**What to work on:** Using the records below, quote only the span that opens with the line containing "- Hunk 6: the" and closes with the line containing "then the zeroing", exactly and inclusively.

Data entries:
-- Opening Marker --

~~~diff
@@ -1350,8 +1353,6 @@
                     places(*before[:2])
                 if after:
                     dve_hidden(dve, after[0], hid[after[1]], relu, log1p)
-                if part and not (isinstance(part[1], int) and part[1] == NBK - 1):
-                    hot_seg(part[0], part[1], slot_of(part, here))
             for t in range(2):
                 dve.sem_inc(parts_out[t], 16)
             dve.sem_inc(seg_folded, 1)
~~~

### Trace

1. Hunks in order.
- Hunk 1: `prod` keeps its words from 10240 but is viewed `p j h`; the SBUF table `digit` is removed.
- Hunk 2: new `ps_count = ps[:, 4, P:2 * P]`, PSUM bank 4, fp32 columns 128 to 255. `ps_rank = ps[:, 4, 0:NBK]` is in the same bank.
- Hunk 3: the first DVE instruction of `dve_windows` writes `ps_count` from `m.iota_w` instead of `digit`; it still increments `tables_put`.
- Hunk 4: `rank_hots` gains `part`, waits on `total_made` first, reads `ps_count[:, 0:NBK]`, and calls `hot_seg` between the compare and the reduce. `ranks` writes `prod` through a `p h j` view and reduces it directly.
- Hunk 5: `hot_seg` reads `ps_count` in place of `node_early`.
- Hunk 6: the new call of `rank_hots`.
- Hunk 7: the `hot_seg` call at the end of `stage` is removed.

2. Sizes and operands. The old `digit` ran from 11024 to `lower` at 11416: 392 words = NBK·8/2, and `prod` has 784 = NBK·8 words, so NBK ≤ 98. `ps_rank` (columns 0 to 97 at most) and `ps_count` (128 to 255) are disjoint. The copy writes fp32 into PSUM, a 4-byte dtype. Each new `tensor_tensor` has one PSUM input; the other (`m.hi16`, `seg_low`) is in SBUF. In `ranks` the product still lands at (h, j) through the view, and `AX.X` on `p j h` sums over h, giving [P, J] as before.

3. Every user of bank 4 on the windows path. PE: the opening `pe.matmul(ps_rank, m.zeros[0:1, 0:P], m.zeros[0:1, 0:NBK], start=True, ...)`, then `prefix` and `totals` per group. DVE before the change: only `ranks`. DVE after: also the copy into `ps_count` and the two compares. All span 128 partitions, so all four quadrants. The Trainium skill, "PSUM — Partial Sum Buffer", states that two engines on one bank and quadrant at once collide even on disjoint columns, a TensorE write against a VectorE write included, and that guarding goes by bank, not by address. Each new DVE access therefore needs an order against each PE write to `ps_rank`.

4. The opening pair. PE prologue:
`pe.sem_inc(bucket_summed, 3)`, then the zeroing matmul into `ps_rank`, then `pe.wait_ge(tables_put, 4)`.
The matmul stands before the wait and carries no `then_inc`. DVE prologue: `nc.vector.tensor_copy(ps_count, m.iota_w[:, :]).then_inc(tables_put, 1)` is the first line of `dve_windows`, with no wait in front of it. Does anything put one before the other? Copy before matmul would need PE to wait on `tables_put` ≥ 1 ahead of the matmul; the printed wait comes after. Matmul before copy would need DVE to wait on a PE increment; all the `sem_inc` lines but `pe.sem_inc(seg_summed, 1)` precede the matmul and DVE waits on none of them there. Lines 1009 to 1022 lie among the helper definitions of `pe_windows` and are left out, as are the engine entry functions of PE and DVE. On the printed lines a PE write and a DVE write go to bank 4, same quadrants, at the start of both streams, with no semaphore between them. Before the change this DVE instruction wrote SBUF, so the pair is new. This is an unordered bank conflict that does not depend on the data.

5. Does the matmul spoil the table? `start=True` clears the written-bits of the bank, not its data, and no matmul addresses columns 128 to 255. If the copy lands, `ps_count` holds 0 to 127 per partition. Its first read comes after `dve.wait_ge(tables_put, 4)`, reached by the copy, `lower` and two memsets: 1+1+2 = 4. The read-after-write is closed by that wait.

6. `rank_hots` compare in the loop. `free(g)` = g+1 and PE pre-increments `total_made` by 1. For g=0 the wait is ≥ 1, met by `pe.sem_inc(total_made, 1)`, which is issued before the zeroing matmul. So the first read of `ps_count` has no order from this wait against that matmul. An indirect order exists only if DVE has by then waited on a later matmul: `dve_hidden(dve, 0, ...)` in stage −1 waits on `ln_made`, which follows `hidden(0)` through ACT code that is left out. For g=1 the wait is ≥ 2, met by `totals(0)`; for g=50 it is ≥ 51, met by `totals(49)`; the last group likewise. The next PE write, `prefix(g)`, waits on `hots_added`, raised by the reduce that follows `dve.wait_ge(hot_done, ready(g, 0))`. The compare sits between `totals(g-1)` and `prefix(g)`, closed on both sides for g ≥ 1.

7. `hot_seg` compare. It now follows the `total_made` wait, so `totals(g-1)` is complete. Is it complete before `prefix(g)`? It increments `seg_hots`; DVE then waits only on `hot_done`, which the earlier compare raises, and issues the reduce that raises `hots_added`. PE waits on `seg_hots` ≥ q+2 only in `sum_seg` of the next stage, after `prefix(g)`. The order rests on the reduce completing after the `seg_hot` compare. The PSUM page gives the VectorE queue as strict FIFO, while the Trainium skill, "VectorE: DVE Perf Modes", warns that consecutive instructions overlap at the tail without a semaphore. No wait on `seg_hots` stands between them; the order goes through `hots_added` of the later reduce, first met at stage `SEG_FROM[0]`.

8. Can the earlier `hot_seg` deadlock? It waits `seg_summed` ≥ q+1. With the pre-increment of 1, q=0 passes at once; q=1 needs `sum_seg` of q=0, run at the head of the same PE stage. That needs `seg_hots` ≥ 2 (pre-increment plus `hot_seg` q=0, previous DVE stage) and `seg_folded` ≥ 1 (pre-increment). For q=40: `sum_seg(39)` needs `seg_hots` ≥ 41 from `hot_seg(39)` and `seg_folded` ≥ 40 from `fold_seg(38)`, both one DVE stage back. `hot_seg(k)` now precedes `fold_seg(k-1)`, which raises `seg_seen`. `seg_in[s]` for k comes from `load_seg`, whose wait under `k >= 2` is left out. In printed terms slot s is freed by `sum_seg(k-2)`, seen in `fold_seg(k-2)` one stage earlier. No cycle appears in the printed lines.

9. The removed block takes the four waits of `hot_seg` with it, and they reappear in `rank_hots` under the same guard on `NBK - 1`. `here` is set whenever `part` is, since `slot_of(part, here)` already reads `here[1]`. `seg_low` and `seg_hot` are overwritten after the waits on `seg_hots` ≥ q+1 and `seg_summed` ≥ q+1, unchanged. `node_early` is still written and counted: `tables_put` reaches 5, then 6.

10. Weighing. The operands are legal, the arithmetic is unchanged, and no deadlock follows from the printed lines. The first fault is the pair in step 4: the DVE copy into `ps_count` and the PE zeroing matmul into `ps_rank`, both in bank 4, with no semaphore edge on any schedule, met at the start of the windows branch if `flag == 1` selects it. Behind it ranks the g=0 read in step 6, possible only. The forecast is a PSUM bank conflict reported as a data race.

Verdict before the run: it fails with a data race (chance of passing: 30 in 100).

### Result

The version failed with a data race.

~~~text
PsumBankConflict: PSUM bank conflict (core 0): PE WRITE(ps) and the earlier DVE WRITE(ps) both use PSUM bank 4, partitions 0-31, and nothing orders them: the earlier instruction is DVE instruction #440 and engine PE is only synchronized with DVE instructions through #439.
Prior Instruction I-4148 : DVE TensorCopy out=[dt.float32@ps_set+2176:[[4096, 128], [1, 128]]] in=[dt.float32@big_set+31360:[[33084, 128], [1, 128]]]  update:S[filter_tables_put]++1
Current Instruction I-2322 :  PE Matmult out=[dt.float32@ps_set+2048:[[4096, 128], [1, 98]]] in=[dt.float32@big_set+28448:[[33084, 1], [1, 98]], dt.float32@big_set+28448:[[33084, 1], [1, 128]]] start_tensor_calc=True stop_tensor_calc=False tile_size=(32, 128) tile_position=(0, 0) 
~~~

-- Closing Marker --
-- Opening Marker --

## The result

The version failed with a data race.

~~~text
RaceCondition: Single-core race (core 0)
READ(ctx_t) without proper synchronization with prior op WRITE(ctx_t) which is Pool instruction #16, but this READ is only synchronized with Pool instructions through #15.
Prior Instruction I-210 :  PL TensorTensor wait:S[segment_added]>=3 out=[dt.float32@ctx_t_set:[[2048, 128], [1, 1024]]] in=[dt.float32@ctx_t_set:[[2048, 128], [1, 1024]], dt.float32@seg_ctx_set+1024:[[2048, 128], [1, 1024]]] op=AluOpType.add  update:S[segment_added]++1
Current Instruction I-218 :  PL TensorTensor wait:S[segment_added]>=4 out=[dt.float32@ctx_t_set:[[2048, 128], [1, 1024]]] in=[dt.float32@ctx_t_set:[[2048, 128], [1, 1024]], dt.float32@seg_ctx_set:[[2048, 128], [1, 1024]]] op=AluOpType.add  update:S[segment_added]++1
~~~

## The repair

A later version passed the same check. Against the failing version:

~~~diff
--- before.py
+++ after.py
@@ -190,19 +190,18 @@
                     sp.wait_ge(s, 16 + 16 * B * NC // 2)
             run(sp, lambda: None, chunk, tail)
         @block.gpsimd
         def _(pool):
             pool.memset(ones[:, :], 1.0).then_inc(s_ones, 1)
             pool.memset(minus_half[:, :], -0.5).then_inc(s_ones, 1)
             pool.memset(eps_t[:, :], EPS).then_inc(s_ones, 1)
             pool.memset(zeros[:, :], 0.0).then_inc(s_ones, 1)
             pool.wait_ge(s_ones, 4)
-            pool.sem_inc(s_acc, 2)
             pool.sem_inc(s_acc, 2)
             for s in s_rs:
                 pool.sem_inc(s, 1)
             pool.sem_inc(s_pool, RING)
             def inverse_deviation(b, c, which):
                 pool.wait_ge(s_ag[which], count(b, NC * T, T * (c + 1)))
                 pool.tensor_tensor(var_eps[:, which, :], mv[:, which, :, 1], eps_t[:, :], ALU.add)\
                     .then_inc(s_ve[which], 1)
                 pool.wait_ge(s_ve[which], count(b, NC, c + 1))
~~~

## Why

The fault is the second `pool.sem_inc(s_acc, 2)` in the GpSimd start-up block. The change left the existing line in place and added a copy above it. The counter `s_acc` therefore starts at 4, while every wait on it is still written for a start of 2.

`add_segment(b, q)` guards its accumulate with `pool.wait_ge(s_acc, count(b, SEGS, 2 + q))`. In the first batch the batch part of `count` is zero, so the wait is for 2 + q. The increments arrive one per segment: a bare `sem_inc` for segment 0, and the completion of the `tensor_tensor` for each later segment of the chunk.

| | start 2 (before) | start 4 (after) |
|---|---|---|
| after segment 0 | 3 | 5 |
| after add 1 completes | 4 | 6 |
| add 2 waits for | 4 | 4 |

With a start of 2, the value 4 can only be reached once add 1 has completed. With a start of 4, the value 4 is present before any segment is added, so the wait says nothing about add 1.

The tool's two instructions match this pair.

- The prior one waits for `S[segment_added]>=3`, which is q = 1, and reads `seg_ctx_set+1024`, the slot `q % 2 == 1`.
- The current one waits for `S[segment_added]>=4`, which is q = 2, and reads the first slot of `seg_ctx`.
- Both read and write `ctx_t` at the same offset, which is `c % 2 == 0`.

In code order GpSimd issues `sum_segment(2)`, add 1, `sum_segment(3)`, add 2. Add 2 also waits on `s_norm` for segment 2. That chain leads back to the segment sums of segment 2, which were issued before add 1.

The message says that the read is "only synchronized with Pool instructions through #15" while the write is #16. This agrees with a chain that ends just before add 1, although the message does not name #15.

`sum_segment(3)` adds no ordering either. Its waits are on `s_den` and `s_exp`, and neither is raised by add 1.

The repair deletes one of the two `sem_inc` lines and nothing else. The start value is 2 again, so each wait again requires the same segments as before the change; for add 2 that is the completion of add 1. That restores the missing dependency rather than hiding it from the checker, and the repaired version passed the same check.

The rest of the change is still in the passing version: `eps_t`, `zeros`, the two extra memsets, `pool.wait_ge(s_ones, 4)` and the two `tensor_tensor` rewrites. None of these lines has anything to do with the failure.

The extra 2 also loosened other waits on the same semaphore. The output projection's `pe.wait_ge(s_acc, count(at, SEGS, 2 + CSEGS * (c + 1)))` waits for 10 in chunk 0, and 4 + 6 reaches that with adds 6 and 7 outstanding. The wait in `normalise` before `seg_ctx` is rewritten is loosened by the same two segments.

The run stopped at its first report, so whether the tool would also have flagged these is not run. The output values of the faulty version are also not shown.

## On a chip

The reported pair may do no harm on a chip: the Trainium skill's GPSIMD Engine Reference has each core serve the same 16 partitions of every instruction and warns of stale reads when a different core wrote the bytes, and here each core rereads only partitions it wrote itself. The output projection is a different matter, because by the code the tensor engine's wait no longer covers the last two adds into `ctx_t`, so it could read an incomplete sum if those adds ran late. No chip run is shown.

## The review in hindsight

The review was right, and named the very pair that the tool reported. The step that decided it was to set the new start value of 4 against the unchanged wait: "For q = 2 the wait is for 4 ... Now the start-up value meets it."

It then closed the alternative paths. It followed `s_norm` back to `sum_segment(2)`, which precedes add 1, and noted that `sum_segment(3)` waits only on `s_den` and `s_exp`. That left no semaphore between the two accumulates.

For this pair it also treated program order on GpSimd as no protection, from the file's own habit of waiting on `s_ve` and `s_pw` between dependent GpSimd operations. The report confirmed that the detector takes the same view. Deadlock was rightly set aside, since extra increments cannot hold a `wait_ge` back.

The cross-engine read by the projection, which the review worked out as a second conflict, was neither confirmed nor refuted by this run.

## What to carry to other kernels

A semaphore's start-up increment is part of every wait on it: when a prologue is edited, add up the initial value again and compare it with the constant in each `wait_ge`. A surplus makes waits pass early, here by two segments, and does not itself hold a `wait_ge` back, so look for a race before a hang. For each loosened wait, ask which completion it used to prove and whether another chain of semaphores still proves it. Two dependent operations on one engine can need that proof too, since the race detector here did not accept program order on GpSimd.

-- Closing Marker --

**Exercise result:**
- Hunk 6: the new call of `rank_hots`.
- Hunk 7: the `hot_seg` call at the end of `stage` is removed.

2. Sizes and operands. The old `digit` ran from 11024 to `lower` at 11416: 392 words = NBK·8/2, and `prod` has 784 = NBK·8 words, so NBK ≤ 98. `ps_rank` (columns 0 to 97 at most) and `ps_count` (128 to 255) are disjoint. The copy writes fp32 into PSUM, a 4-byte dtype. Each new `tensor_tensor` has one PSUM input; the other (`m.hi16`, `seg_low`) is in SBUF. In `ranks` the product still lands at (h, j) through the view, and `AX.X` on `p j h` sums over h, giving [P, J] as before.

3. Every user of bank 4 on the windows path. PE: the opening `pe.matmul(ps_rank, m.zeros[0:1, 0:P], m.zeros[0:1, 0:NBK], start=True, ...)`, then `prefix` and `totals` per group. DVE before the change: only `ranks`. DVE after: also the copy into `ps_count` and the two compares. All span 128 partitions, so all four quadrants. The Trainium skill, "PSUM — Partial Sum Buffer", states that two engines on one bank and quadrant at once collide even on disjoint columns, a TensorE write against a VectorE write included, and that guarding goes by bank, not by address. Each new DVE access therefore needs an order against each PE write to `ps_rank`.

4. The opening pair. PE prologue:
`pe.sem_inc(bucket_summed, 3)`, then the zeroing matmul into `ps_rank`, then `pe.wait_ge(tables_put, 4)`.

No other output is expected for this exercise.